New Times,
New Thinking.

  1. Politics
8 May 2019updated 07 Jun 2021 3:03pm

The Tory party is disintegrating, collective responsibility has broken down, yet Theresa May goes on

By Simon Heffer

Apparently, it’s all about Theresa May. Her passage from stubbornness to sheer stupidity in clinging on to the leadership of the Tory party when, according to a poll released last week, 82 per cent of her own members want her out, is about legacy. The few Tory MPs who claim to understand how she thinks believe that it has at last percolated through to her that, were she to walk out after the catastrophic local election results, she would merely compound the view of herself as one of the worst prime ministers in history. They think she feels that if she can get a deal to leave the European Union, however bad it might be and by whatever means, she might yet slough off some of her iniquity.
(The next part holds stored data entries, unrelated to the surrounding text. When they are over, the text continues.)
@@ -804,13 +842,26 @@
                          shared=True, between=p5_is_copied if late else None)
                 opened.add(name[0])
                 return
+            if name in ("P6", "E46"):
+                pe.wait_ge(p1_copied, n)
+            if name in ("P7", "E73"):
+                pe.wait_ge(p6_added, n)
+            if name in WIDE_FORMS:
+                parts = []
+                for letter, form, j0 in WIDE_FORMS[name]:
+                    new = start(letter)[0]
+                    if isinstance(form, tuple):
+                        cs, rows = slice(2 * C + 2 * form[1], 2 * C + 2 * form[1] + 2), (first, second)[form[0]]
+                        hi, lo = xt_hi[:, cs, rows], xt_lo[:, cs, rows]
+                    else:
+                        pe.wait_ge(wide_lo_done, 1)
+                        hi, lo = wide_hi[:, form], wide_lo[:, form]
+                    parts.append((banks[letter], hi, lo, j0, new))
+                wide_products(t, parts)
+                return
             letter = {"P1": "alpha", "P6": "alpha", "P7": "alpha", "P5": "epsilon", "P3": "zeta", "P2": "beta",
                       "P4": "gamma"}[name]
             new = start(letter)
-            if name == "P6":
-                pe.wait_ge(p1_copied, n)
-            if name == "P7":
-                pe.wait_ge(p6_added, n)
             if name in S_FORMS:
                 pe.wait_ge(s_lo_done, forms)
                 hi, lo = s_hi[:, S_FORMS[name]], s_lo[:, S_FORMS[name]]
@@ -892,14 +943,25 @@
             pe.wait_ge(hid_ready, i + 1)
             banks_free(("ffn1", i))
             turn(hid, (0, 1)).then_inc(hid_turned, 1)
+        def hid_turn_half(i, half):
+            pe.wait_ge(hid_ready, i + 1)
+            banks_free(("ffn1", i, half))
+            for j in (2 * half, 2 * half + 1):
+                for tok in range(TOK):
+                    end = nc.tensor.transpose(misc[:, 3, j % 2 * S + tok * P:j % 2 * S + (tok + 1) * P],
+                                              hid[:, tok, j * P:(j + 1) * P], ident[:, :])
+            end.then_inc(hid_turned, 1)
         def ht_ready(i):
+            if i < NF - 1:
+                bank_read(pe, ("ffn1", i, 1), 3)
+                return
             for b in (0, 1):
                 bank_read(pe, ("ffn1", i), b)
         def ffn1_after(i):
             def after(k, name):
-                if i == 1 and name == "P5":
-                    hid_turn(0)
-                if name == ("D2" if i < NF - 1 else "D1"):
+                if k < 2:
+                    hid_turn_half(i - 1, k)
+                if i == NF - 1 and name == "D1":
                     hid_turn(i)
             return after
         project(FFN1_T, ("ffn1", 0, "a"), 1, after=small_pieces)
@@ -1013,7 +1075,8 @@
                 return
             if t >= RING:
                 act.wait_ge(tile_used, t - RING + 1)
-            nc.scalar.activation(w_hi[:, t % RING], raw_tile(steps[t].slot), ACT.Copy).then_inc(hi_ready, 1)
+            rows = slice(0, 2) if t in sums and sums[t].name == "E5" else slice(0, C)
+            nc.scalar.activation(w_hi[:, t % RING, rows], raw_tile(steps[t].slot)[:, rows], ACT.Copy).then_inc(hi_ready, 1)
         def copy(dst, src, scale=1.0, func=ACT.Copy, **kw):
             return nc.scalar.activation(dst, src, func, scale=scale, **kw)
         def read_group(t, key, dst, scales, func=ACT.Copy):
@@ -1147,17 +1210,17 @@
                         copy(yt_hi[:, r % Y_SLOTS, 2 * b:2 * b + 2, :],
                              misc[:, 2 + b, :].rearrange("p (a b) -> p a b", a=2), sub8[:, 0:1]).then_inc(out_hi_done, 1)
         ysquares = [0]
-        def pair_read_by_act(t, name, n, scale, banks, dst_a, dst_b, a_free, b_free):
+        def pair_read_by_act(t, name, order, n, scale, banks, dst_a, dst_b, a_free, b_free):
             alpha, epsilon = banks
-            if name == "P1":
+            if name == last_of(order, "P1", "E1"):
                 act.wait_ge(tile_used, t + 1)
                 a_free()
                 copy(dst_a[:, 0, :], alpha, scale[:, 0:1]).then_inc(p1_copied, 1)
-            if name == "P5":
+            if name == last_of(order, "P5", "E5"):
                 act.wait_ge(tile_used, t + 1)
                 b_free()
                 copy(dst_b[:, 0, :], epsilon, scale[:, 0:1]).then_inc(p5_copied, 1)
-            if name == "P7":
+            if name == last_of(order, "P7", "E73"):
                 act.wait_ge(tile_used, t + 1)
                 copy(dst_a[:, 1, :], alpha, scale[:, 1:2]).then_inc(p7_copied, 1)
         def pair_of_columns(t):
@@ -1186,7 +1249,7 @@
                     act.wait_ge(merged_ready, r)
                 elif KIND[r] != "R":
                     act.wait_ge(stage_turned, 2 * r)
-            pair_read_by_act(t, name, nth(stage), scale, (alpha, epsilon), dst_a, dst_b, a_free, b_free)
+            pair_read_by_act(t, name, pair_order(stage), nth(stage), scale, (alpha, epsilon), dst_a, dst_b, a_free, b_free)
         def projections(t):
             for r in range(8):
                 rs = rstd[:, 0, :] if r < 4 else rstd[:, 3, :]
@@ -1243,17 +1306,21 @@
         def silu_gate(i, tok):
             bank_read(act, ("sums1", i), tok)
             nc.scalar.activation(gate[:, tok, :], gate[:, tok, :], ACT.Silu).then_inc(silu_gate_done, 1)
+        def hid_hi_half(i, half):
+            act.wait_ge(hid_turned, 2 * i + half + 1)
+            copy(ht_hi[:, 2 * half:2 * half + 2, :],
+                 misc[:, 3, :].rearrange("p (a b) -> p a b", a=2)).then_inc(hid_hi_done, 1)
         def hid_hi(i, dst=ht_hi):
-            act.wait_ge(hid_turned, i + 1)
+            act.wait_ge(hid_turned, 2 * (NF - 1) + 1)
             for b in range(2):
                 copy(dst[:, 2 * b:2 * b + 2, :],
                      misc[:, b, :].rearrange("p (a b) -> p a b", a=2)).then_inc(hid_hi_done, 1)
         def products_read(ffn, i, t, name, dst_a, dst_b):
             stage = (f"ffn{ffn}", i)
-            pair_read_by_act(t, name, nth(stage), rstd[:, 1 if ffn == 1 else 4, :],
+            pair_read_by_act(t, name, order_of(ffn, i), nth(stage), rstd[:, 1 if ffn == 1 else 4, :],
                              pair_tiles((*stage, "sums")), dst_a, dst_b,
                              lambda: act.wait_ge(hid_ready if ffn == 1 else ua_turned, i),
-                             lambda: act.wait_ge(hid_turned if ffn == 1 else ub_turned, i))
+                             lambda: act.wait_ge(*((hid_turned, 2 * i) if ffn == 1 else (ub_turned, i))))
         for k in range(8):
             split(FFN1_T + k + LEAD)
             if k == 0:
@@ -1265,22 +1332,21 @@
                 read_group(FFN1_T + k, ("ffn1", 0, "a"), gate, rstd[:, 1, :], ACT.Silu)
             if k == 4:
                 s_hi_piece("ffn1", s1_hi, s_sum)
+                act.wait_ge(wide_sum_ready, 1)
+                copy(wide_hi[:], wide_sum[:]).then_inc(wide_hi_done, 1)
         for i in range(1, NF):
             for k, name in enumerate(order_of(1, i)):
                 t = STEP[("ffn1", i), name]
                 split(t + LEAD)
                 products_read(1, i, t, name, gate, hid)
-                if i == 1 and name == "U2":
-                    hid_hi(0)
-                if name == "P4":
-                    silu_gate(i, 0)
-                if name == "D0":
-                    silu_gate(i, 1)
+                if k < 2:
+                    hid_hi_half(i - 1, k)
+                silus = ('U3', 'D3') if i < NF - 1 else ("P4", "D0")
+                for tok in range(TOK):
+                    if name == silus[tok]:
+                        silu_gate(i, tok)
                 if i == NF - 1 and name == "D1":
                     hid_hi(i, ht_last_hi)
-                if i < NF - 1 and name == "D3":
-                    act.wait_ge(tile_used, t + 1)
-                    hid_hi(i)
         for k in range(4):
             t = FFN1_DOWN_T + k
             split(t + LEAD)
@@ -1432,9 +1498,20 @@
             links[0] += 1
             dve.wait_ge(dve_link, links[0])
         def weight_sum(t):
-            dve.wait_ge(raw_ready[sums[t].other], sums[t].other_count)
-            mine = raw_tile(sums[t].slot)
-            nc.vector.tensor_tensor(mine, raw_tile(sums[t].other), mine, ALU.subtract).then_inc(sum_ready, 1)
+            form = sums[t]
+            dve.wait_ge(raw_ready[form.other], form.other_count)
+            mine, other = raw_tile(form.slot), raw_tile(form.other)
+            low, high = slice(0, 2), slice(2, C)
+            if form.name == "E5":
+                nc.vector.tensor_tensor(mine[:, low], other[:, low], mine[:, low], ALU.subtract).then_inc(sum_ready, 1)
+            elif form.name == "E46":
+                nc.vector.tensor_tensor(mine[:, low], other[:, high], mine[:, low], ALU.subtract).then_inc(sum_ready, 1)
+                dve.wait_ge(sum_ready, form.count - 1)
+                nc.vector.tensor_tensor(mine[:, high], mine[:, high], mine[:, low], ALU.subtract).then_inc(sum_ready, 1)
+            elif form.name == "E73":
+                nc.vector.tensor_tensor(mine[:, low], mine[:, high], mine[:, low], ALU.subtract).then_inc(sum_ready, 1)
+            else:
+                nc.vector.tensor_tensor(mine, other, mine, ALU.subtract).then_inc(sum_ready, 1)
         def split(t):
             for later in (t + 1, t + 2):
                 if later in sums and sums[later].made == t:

It would be a measure of the almost deranged thinking of the present prime minister if that were, indeed, how she rationalises her behaviour. Any likely outcome of the shambles she has made of Brexit is still going to leave her with a place in history of which possibly only Lord North (1732-92) would feel envious. Even if she gets a deal – and the consensus in her party after the local election debacle was that she probably won’t – every day she remains in office is a day the Tories haemorrhage more support, both of voters and of donors. The financial state of the party is said to be appalling. If she does get a deal, and even if she resigns once she has (and the ambiguity of her language on that subject makes a swift departure far from certain), the collusion with Labour that would have enabled it would leave lethal wounds in the party.

After the elections the anger at all levels was toxic and sent MPs back to Westminster in an even worse frame of mind than before. It was not only the abominable results; it was ministers’ apparent inability to admit the size of the problem, or to take their share of responsibility for allowing this enormity to occur. Over the May bank holiday weekend James Cleverly, a junior minister and MP for Braintree, posted on Instagram a picture of the joint of lamb he was cooking for his Sunday lunch. In normal times such a winsome publicity stunt would have been ignored; soon, the picture was circulating among activists, who asked whether that was the best contribution Cleverly could make to repairing their shattered party. The sense of humour has collectively failed.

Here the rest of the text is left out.